The restaurant stretches to the north base wing of the building through a broad, high corridor adorned with a very large theatrical hanging backdrop for the ballet, "The Three-Cornered Hat," by Pablo Picasso, that is rather muted with a narrow range of colors and not one of the artist's better works, but impressive, nevertheless.
The north dining room has a large square pool at its center and is brighter and has more landscaping than the south dining room. The large windows in both rooms are hung with fluttery, floor-to-ceiling draped chain curtains that accent the glistening water of the pool and the glitter of the Lippold sculpture. In typical New York reverse snobbery, the south dining room is frequented by more celebrities than the more attractive north dining room. Since patrons must pass through the south wing to get to the north dining room, the rationale, among power lookers, is that by sitting in the former you get to see everyone in the restaurant if you stay long enough. The restaurant has always been one of the city's most expensive and highly rated and in keeping with its name it changes its menus seasonally. Mark Rothko, the Abstract Expressionist painter, had been commissioned to design murals for the restaurant, but decided not to complete the project because he felt it was not an appropriate setting for his art, strangely.
Tucked away in the basement, with an entrance on 53rd Street, is the large Brasserie Restaurant, whose main claim to fame is that it stays open 24 four hours a day. Much less expensive than its luxurious neighbor, the Brasserie offers patrons one of the best entrances in the city down a small flight of stairs from which one can survey almost the entire, brightly-lit restaurant, which is decorated with many Picasso plates.
Purists point to the facade's excellent detailing and bronze mullions and spandrels, but the building's real strength lies in the serene sense of strength and orderliness that its sheer facade and tall tinted windows convey, an effect augmented by the fact that the facade is not interrupted by any "mechanical" floors that contain the building's heating, ventilating and air-conditioning (HVAC) equipment.
This is more a conservative than a cool corporate environment, energized by the warmth of its bronze color and the rhythmic repetitive pattern of its fenestration. Like a well-bred lady who is confident enough not to wear the emperor's new clothes, the Seagram Building has a sophisticated arrogance that can wilt trendy fashions with the authority of its posture and demeanor.
Interestingly, the building's form is not as simple as the Park Avenue facade might indicate as the central portion of the east facade protrudes considerably from the slab.
In early 2006, the city's Landmarks Preservation Commission approved a plan by Aby Rosen, the owner of the Seagram Building, to transfer the unused air rights from the Seagram Building to the site behind it on 53rd Street to build a hotel and residential condominium tower designed by Sir Norman Foster on the southwest corner at Lexington Avenue. The new tower will be very slim and about 700 feet tall.

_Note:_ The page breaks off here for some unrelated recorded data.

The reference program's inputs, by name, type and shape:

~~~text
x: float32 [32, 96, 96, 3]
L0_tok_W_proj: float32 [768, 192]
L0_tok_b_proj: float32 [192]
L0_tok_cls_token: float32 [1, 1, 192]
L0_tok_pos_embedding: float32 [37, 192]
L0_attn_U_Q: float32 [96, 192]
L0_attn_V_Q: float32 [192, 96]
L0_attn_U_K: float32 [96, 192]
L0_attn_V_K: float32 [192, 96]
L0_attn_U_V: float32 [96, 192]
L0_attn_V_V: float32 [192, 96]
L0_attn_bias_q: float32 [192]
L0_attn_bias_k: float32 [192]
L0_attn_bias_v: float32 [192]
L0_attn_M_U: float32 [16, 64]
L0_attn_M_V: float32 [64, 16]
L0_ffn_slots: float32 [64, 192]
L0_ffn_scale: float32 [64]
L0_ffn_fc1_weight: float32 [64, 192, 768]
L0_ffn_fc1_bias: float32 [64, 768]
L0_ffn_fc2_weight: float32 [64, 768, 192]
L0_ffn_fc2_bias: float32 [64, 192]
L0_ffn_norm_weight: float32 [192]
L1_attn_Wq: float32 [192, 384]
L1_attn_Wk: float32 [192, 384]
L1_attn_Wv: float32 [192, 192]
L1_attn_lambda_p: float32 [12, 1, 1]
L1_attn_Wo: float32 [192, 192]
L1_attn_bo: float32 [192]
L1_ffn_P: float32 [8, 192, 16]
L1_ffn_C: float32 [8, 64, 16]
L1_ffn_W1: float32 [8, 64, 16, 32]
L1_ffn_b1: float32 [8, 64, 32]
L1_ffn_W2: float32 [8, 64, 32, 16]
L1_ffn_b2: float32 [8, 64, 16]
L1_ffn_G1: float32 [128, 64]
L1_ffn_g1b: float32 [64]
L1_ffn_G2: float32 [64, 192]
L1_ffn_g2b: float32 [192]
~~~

Seagram Plaza from the south
A July 1, 2010 article in The Wall Street Journal by Craig Karmin reported that owner Rosen plans to create the Seagram Playground in the garage space beneath its large plaza on Park Avenue. It will include a climbing wall, basketball courts, a boxing ring, an indoor track and retractable stadium-style benches. It is expected be completed in 2021 at a cost of about $25 million. The article said that the Playground "will help fill the space left by Wells Fargo & Co., which occupied floors 2 through 10 and departed recently for the new Hudson Yards. It also said that the owner planned to put cafe tables on the plaza.